In Fiction, do the long lasting empires exist because there are no major technological or social advancements, or are their no major technological and social advancements because the empires are so long lasting and resist/fear change? They sort of feed into and onto each other.

 

Like in physics, objects in motion will stay that way until something else interrupts its motion or direction. 

 

What would the USA (and the rest of the world) be like if we had never invented the train, automobile or plane? If everyone still had to get around by horse, boat or on foot? There would be no internet, not gps, no satellites, all long distance communication would still be by letter and take months to reach the person it was sent to. If that was the case, there would still be large areas of the planet we wouldn't know about or only have legends and rumors of. The population would be way smaller, medical breakthroughs would be rare and take decades to spread around the globe. Most people would still be farmers as there would be no quick way to move food large distances before it rotted away. Almost definitely no electricity or power grids in any town or city. 

 

We would still be living in a pre-industrial era society, as all those advancements came from easy travel, steam engines, mass production and movement of large amounts materials, resources, and people, etc... and more importantly quickly moving ideas, information and technology from one end of society to another. Someone invents the telegraph and within a few years everyone in the USA can communicate with each other in minutes or hours instead of months.

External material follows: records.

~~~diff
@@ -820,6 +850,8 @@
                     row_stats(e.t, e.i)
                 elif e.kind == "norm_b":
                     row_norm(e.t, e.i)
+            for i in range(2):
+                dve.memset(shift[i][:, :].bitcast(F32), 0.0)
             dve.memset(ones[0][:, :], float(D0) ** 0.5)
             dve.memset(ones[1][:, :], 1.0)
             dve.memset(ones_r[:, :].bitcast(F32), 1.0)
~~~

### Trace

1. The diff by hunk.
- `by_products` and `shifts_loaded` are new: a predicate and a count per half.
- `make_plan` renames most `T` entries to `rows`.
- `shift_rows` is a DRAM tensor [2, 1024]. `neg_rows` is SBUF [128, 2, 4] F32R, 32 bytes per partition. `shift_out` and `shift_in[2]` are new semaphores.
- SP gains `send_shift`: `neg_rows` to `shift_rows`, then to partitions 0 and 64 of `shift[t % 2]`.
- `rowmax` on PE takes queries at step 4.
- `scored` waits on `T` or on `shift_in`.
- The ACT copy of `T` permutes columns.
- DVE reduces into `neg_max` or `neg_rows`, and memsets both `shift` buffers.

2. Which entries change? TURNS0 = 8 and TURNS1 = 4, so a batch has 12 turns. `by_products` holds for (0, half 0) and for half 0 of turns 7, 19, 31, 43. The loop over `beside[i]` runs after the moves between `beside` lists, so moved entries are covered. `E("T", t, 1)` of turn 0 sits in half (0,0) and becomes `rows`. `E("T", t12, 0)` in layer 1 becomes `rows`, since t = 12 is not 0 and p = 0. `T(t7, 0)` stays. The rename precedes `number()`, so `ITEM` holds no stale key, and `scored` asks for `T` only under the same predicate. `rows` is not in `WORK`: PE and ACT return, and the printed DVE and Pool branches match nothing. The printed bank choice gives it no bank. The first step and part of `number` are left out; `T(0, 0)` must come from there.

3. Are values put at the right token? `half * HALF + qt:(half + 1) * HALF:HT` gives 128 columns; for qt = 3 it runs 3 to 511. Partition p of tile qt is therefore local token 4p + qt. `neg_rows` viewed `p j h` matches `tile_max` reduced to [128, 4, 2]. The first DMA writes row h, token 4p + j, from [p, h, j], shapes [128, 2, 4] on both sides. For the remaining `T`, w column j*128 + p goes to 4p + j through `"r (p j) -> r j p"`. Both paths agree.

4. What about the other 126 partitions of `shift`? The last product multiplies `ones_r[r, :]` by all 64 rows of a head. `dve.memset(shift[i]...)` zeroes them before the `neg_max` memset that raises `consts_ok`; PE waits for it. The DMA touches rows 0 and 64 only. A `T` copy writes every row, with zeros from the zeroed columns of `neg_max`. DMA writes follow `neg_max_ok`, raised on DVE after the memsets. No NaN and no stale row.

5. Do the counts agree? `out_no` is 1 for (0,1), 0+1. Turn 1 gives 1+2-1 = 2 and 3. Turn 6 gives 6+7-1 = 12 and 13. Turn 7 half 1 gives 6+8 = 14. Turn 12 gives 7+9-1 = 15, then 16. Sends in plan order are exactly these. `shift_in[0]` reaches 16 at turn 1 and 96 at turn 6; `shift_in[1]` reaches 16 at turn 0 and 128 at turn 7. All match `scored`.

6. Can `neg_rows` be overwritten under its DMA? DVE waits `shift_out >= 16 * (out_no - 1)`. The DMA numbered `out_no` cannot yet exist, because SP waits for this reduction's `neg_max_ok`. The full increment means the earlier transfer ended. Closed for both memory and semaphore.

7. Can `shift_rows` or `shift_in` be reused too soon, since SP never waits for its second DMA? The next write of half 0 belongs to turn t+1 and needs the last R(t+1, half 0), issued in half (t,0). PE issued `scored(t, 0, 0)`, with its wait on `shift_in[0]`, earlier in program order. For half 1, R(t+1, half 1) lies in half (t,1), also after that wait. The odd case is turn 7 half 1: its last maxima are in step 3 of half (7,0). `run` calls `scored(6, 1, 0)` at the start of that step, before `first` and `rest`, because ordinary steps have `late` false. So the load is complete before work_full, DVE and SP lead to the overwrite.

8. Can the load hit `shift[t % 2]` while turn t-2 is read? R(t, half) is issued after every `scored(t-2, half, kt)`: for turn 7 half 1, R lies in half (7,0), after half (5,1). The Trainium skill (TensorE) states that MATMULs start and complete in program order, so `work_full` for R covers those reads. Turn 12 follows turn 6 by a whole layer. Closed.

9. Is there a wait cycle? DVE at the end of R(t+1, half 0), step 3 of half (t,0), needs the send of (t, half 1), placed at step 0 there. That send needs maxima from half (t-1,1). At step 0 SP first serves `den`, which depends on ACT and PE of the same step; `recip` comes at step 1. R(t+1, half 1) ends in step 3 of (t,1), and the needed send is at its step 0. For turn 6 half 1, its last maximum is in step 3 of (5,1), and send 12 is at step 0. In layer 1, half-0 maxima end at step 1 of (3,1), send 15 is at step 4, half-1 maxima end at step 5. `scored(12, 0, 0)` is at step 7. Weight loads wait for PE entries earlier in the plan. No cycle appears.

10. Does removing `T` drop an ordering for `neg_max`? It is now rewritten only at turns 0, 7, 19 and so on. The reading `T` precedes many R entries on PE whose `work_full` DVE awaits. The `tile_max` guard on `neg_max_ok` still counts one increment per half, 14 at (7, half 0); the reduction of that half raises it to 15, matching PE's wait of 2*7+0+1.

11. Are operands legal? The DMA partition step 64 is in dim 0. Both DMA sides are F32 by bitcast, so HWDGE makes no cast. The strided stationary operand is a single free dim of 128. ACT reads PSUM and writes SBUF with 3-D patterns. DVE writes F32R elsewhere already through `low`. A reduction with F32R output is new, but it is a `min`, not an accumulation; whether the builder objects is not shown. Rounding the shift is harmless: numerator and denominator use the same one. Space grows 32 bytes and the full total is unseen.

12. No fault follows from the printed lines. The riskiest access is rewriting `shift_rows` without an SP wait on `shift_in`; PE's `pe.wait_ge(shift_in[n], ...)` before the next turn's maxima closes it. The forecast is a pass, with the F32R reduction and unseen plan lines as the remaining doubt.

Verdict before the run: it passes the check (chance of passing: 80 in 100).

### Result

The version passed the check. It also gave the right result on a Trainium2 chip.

That was only because the trainlines were already in place and allowed the quick building of the telegraph poles and infrastructure along those routes and they could send all the materials needed to the places that didn't have them (metal mining, copper wires, correct tools. None of those were mined or available in most parts of the USA, so all had to be premade/mined and shipped by train to the town and cities along the routes. If they had to send all that by horse-drawn wagon it would have taken decades to build, and probably wouldn't have been done at all. (Of course, without trains and the materials they provided it would be highly unlikely anyone could build a telegraph in the first place as very few places would have all the things needed in one location (metal tooling machines, copper, electricity, education, etc...) for someone to figure it all out.)

 

So it is not impossible to believe that in a world without mass transit, engines, motors, electricity, rapid communication and dissemination of ideas and technology, combined with magic, monsters, wizards, long-lived races reluctant to change, and lets not forget "Gods" that directly interact with the people of the world (at a minimum via spells, divinations, etc... but also potentially direct involvement) that kingdoms and empires would last a lot longer then they do in our world. 

 

Plus, "big numbers" are epic and fantasy, even realistic fantasy, should still be larger then life in some regards.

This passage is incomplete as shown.